On peut logiquement déduire que, le juriste expérimenté que Jules-Aristide Bourdes Ogouliguende avait été dans sa vie professionnelle au sein des tribunaux et de l’université, en le disant, songeait d’abord à la méthode prévalant chez les députés dans la procédure d’écriture des lois, donc à une question de légistique, comprise comme « art ou science de la confection des lois ». Mais il allait bien plus loin en soulignant qu’il s’agissait d’une philosophie des débats au sein de l’institution, indiquant par-là l’esprit qui non seulement animait et gouvernait collectivement les députés dans leur office, mais habitait conséquemment les lois qui en résultaient, à commencer par celle fondamentale qu’ils s’apprêtaient à voter à l’unanimité et par acclamation.

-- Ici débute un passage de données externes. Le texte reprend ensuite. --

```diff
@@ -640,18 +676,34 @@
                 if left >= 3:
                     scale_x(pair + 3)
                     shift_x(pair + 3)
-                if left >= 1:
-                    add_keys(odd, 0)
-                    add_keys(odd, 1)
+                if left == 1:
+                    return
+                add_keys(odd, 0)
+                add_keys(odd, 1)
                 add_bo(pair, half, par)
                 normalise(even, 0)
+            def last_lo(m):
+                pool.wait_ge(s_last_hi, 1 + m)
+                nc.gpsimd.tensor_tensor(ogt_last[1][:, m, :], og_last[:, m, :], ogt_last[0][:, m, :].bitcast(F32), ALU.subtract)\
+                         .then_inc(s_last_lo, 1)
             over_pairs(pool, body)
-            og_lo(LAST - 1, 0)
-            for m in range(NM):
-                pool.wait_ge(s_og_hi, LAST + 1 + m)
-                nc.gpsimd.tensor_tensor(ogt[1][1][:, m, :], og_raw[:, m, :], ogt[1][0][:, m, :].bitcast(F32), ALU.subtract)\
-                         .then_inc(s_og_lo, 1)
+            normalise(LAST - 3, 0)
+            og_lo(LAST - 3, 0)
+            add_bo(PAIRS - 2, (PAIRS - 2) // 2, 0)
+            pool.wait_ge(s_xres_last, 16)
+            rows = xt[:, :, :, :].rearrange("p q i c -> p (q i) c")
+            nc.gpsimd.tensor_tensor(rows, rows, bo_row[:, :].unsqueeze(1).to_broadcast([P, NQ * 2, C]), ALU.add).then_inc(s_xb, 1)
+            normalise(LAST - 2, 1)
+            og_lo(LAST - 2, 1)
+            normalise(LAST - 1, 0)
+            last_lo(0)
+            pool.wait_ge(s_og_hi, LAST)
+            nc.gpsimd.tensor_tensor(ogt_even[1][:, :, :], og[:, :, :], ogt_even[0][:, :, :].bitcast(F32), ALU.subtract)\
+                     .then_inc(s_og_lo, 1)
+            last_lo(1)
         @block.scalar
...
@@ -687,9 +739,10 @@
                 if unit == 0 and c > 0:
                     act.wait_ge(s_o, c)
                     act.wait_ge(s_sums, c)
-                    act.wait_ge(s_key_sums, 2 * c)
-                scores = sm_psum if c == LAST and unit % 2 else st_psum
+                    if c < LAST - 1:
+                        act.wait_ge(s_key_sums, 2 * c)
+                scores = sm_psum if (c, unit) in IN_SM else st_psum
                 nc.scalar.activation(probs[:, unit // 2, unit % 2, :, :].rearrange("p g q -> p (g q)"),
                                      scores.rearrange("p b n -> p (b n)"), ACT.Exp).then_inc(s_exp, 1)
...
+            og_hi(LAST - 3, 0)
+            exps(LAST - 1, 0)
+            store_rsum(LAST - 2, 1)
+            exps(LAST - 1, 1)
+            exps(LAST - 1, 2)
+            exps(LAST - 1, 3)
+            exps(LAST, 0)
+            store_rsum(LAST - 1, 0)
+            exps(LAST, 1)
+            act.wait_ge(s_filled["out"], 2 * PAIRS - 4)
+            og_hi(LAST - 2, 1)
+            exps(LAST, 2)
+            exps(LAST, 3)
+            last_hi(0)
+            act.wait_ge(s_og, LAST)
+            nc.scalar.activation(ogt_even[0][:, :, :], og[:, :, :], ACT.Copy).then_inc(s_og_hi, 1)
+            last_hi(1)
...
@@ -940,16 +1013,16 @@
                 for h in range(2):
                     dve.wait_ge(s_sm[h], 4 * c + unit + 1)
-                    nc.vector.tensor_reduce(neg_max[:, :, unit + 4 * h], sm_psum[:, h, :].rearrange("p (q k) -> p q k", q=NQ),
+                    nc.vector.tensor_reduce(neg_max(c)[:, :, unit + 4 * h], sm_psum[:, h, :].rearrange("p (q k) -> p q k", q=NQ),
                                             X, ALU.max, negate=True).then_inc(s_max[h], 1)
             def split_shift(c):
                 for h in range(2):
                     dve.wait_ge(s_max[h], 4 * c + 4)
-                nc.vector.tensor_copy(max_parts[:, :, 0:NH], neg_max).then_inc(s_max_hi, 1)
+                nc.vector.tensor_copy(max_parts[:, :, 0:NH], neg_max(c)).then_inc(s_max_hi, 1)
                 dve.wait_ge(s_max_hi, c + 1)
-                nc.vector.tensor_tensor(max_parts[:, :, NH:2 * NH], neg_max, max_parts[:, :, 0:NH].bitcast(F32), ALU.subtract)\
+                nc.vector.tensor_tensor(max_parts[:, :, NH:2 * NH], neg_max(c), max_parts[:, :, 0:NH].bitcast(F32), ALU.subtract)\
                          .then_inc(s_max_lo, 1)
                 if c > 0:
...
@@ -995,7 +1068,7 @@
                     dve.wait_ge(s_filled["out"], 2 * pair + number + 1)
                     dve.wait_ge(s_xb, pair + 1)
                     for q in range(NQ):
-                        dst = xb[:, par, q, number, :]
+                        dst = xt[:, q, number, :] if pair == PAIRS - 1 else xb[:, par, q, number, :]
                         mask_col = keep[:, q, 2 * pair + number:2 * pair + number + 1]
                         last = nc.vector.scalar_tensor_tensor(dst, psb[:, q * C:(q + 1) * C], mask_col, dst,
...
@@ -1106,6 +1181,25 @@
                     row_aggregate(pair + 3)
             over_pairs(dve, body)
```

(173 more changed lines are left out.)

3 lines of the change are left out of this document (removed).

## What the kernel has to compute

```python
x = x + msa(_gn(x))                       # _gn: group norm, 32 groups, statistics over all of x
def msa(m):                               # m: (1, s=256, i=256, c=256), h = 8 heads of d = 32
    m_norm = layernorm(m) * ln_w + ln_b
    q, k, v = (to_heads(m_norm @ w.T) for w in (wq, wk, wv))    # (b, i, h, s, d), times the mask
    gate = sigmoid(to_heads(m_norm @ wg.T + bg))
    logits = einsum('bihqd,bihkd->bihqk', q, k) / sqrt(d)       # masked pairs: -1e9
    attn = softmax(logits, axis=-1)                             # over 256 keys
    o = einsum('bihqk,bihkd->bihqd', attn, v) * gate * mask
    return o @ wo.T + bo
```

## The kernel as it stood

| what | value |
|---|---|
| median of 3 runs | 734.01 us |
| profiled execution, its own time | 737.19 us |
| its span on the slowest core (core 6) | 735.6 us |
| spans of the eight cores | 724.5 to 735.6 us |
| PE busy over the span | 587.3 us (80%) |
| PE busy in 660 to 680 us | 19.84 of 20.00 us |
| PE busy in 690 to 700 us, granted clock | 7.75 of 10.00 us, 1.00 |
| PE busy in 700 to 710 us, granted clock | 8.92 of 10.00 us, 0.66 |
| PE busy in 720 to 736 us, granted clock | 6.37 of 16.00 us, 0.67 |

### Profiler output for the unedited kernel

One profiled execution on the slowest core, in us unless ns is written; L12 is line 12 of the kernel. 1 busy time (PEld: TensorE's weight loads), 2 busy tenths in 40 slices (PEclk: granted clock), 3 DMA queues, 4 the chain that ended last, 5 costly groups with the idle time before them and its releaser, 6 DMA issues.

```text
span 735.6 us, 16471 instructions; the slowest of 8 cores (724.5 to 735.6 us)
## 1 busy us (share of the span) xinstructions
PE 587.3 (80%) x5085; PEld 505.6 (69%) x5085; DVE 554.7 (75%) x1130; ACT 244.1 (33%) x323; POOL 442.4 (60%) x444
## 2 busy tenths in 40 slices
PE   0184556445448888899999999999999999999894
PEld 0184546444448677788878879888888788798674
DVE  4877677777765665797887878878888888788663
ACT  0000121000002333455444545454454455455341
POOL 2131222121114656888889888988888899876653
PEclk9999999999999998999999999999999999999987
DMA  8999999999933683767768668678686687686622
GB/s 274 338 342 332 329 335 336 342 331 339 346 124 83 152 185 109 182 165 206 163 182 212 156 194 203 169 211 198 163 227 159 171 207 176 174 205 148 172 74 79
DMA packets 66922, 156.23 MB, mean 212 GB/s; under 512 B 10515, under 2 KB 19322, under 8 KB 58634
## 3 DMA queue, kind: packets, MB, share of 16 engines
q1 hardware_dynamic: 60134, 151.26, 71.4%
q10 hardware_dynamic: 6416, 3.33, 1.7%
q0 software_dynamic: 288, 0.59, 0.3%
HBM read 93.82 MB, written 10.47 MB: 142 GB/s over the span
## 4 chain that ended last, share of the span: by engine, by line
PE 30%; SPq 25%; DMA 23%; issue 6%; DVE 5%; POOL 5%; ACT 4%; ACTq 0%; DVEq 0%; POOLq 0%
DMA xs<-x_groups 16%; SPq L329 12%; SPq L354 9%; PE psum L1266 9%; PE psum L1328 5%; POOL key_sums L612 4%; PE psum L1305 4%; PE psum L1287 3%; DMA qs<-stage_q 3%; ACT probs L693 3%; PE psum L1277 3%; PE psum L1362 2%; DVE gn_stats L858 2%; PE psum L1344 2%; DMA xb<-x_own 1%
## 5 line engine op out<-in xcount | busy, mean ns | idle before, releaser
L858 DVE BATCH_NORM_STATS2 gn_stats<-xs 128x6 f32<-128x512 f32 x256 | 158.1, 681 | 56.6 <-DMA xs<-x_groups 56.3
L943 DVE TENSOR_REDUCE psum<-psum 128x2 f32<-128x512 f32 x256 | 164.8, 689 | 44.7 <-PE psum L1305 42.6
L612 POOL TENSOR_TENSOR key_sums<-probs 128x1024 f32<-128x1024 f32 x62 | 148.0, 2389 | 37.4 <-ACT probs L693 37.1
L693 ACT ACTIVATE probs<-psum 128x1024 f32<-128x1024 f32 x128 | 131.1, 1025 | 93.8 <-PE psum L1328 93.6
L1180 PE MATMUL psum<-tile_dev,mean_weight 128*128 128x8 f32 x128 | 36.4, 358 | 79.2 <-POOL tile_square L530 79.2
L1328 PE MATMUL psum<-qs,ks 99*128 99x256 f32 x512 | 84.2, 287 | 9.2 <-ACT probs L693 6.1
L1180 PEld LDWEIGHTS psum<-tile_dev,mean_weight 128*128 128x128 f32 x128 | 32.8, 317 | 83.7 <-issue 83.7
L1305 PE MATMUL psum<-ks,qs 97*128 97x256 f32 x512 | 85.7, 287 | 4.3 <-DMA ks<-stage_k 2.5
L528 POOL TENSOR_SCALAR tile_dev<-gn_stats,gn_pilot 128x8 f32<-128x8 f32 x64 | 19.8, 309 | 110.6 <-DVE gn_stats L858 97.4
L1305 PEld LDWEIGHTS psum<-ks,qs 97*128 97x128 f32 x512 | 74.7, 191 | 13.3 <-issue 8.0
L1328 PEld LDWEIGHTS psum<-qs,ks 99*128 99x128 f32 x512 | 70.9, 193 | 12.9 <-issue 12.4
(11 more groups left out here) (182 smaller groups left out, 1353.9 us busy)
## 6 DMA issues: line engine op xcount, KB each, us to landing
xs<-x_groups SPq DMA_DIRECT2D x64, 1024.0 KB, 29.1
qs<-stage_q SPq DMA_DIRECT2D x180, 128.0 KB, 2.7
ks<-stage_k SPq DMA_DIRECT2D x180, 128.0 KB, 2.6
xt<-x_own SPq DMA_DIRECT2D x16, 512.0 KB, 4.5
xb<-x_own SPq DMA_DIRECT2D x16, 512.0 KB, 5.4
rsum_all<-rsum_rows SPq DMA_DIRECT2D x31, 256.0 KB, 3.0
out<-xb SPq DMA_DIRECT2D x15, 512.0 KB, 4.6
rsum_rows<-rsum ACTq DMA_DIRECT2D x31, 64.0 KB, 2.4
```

Quiconque a observé attentivement la démarche qui a présidé à l’élaboration et l’adoption, par référendum, de la Constitution, ou bien de la loi n°001/2025 du 19 janvier 2025 portant Code électoral en République Gabonaise, textes fondateurs de la Ve République, aura constaté les profondes similitudes avec le contexte de refondation politique post-Conférence nationale. Et je ne vois guère pourquoi le Président Brice Clotaire Oligui Nguema serait tenté de rompre brutalement avec cette démarche faisant droit à l’inclusivité, au seul motif qu’il a entretemps créé l’UDB, largement victorieuse des dernières élections législatives et locales. Il sait, et la majorité des élus de l’UDB en conviennent, que dans les Assemblées délibérantes que sont les deux chambres du Parlement et les Conseils locaux, le recours au nombre sert simplement à trancher les désaccords mais que la recherche de l’entente est l’objectif principal visé par la délibération au sujet de la décision équitable à prendre. Et, comme le souligne Didier Mineur: “le caractère équitable est d’autant mieux garanti qu’une discussion préalable a donné à chacun une chance égale de convaincre les autres et de rallier la majorité à son point de vue.” (Le Pouvoir de la majorité. Fondements et limites, Paris, Classiques Garnier, 2017, p.367-368). Les Commissions parlementaires sont les lieux appropriés de ces discussions préalables. Il suffira aux députés et aux Sénateurs, quelle que soient leur appartenance partisane et leur nombre, d’investir efficacement ces lieux, avec l’espoir de peser sur les décisions.
Quant aux élus de l’UDB, il restera à définir constamment le type de relations à entretenir avec l’Exécutif, dont l’action est portée par le Fondateur du parti. Deux écueils sont à éviter: l’alignement systématique et l’indifférence réciproque. Au sein des deux Chambres du Parlement comme dans les Collectivités locales, ainsi que dans le débat public, il faudra trouver la bonne distance qui, à mon avis, peut être formulée en termes d’accompagnement. Celui qui accompagne sait apprécier constamment la justesse de sa contribution dans la réussite de l’action au service la collectivité: approuver, il le faudra souvent, mais aussi alerter quand cela s’avèrera nécessaire. On est là au cœur même du métier politique qui consiste, selon Philippe Braud: « à identifier les arguments efficaces, à désamorcer les critiques explosives, à traduire en termes accessibles et acceptables par le maximum des citoyens les questions à traiter ou la nature des décisions à prises ».
Pr Flavien ENONGOUÉ*
Ancien Ambassadeur, Maître de Conférence de Philosophie politique à l’Université Omar Bongo,
Tête de la liste UDB lors des élections locales dans le Département de l’Ivindo.